Ohthehugemanatee fucked around with this message at 14:08 on May 4, 2010

Ohthehugemanatee
Oct 18, 2005
Anatomy and physiology were starting points but I don't think I really had a solid understanding of either until I'd covered a lot of pathophysiology. Learning how things went wrong is how I learned how they really worked. I wouldn't be too hard on yourself if it seems like everything isn't quite coming together yet.

Ohthehugemanatee
Oct 18, 2005

Giant Wallet posted:

Starting Med/Surg 2 tomorrow, learning how to start IVs on Monday. Anyone have any hints that might make it a little easier?

Stab, stab and stab some more. More than anything, IVs require practice. If you're lucky, you can work on them in clinical. When I rotated through ER I made sure I did every drat IV start in that place for two weeks. Don't expect it to come quickly.

But, some technical tips:

Don't dig for veins. It loving hurts and it doesn't work. If you don't get it in on a pass, withdraw almost all the way out and try again.
Hold that skin tight. It hurts less and it is easier to insert if your patient's skin doesn't move as you go in. You're aiming for a little shy of a death grip.

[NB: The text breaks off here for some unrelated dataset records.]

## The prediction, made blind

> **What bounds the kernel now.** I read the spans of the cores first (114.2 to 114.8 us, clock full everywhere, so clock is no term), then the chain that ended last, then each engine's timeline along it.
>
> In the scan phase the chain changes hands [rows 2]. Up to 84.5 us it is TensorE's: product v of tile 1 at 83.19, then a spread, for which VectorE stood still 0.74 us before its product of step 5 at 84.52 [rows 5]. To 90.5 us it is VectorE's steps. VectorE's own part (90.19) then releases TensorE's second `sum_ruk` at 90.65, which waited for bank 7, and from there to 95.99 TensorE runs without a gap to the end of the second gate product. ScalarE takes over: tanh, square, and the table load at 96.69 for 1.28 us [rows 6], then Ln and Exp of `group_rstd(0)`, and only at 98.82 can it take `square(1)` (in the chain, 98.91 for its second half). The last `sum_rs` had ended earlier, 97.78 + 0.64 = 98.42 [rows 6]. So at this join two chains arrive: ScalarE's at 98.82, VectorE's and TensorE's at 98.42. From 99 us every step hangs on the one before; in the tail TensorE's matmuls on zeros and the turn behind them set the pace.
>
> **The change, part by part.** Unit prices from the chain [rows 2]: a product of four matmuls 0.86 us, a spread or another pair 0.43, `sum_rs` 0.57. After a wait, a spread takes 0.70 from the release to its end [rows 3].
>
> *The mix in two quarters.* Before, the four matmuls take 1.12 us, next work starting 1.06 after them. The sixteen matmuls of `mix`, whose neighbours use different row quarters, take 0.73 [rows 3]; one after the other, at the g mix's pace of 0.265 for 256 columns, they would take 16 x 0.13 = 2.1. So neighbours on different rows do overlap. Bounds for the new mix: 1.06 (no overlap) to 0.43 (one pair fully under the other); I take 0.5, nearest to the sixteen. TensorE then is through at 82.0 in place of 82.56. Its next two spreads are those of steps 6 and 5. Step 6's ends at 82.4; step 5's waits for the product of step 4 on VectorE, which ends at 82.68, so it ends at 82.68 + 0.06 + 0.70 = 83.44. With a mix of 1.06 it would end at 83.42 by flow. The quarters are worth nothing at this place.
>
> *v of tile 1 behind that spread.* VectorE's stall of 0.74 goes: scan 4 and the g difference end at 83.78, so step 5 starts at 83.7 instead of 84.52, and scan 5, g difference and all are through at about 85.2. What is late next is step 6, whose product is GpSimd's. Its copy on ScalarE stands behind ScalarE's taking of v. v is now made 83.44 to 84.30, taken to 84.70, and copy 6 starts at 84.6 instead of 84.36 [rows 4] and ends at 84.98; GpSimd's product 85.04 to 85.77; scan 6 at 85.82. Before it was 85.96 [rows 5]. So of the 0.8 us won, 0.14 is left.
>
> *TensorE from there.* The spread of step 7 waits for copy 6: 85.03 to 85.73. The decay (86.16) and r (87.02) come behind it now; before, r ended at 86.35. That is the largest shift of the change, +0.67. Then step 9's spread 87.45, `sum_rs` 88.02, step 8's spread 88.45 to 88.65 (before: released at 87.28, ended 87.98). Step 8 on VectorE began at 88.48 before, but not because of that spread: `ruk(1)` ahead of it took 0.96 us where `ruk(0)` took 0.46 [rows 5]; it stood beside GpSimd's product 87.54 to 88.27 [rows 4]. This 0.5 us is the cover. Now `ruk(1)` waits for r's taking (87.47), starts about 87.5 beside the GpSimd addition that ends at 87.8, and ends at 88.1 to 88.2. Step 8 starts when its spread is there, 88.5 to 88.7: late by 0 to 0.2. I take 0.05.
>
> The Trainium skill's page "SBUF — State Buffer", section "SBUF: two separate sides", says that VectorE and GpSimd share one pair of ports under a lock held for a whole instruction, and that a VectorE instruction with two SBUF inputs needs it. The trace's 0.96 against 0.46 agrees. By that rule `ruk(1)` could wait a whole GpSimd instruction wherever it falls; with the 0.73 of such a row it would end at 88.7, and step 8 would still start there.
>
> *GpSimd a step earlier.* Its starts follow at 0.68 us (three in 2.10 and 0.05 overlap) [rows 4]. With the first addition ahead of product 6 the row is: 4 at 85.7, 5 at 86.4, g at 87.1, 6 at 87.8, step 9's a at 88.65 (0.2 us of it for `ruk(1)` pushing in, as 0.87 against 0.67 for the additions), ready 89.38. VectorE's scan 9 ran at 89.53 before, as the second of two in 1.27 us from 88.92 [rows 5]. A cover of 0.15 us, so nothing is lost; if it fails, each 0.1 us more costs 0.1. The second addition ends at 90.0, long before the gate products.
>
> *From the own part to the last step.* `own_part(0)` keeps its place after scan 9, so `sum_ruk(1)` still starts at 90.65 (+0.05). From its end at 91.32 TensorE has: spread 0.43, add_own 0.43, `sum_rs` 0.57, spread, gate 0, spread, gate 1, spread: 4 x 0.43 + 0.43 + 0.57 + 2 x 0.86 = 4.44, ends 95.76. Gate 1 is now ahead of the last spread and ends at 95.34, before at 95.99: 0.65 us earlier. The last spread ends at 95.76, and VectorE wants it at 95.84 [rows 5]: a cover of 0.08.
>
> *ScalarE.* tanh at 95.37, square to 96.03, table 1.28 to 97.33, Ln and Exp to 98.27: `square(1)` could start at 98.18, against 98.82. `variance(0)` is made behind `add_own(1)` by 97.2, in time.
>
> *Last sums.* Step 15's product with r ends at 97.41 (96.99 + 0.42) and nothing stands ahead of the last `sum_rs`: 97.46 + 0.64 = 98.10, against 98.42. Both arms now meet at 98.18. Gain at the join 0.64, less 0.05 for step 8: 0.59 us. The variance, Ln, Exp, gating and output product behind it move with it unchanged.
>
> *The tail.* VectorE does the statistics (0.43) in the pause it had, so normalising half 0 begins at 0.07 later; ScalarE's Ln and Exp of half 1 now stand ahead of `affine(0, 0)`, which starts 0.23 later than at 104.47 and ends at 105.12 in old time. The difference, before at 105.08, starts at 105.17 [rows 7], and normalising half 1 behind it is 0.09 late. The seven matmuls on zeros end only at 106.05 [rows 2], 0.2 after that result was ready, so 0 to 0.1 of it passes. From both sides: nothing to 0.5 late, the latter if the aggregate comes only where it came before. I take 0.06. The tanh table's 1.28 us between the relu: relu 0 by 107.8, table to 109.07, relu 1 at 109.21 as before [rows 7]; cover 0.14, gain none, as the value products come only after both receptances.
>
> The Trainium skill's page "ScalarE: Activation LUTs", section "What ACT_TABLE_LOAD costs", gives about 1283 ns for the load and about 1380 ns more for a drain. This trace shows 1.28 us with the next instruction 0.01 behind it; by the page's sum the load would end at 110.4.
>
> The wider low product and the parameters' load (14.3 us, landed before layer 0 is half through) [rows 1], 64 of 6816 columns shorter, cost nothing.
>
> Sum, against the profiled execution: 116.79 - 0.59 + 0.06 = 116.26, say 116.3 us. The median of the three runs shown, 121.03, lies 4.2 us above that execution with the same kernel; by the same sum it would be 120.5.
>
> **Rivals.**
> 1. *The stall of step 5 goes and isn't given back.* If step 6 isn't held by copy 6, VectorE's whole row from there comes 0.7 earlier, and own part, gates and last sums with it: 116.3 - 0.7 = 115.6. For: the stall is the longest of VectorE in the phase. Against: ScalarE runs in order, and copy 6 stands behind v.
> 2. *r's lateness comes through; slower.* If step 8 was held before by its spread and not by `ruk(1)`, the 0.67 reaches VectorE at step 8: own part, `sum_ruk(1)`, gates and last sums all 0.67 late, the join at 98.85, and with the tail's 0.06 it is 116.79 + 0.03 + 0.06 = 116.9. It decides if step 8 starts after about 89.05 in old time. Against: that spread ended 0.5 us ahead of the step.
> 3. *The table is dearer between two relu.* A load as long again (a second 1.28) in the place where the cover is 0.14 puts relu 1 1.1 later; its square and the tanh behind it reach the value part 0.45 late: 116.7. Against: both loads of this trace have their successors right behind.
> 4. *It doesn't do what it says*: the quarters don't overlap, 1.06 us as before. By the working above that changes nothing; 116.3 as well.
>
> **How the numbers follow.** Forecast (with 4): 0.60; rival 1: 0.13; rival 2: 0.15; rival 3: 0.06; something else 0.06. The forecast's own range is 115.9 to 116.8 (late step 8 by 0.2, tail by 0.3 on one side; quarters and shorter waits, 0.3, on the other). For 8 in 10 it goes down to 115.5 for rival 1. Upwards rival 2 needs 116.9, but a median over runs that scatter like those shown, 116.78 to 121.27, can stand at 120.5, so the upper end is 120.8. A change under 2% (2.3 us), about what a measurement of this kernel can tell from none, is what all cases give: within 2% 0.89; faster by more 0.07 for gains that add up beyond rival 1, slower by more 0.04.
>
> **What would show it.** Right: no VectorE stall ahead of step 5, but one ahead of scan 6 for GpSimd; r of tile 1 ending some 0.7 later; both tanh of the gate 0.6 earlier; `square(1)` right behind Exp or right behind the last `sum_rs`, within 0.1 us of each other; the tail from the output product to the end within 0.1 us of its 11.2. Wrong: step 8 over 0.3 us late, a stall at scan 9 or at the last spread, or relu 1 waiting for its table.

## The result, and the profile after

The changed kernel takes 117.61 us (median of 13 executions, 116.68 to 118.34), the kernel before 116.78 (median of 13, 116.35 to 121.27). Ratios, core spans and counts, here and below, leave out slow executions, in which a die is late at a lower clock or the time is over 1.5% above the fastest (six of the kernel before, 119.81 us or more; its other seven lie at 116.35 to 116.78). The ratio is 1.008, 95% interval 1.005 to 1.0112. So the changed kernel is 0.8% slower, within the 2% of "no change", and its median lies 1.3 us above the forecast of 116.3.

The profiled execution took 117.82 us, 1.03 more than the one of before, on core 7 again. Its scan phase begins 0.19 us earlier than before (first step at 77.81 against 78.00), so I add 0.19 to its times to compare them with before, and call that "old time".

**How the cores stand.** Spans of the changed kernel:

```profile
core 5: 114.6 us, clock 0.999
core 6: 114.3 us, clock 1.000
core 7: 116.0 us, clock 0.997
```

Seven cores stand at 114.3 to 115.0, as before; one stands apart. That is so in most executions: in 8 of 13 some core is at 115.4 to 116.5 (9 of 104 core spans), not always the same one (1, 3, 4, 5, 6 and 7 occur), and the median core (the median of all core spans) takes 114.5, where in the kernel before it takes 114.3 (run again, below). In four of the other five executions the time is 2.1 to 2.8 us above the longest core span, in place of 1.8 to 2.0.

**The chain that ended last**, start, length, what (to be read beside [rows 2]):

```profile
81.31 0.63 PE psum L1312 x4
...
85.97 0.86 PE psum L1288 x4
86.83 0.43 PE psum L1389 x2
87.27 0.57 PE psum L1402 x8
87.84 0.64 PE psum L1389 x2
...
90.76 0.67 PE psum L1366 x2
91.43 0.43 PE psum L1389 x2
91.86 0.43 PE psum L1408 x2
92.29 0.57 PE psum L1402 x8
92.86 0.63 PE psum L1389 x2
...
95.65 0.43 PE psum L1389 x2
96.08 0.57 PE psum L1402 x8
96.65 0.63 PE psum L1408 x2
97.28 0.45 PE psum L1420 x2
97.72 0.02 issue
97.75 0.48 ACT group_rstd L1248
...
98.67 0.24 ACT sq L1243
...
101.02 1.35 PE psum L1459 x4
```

One mistake I made when I started was to hit the AC. It's big and easy but it's worthless on any patient who can bend their arm since the site will occlude every five minutes. That said, it's a wonderful site if the patient is going to be immobilized or you need large bore access.

Really though, IVs are not something you're going to do well without a hell of a lot of practice. Most nurses never get enough practice and they're never very good at it. It's why a lot of hospitals have IV teams and even those that don't often have some unofficial go-to folk for difficult starts.

Ohthehugemanatee
Oct 18, 2005

mason likes onions posted:

A BSN and a few years of experience. And 30 to 80 thousand dollars.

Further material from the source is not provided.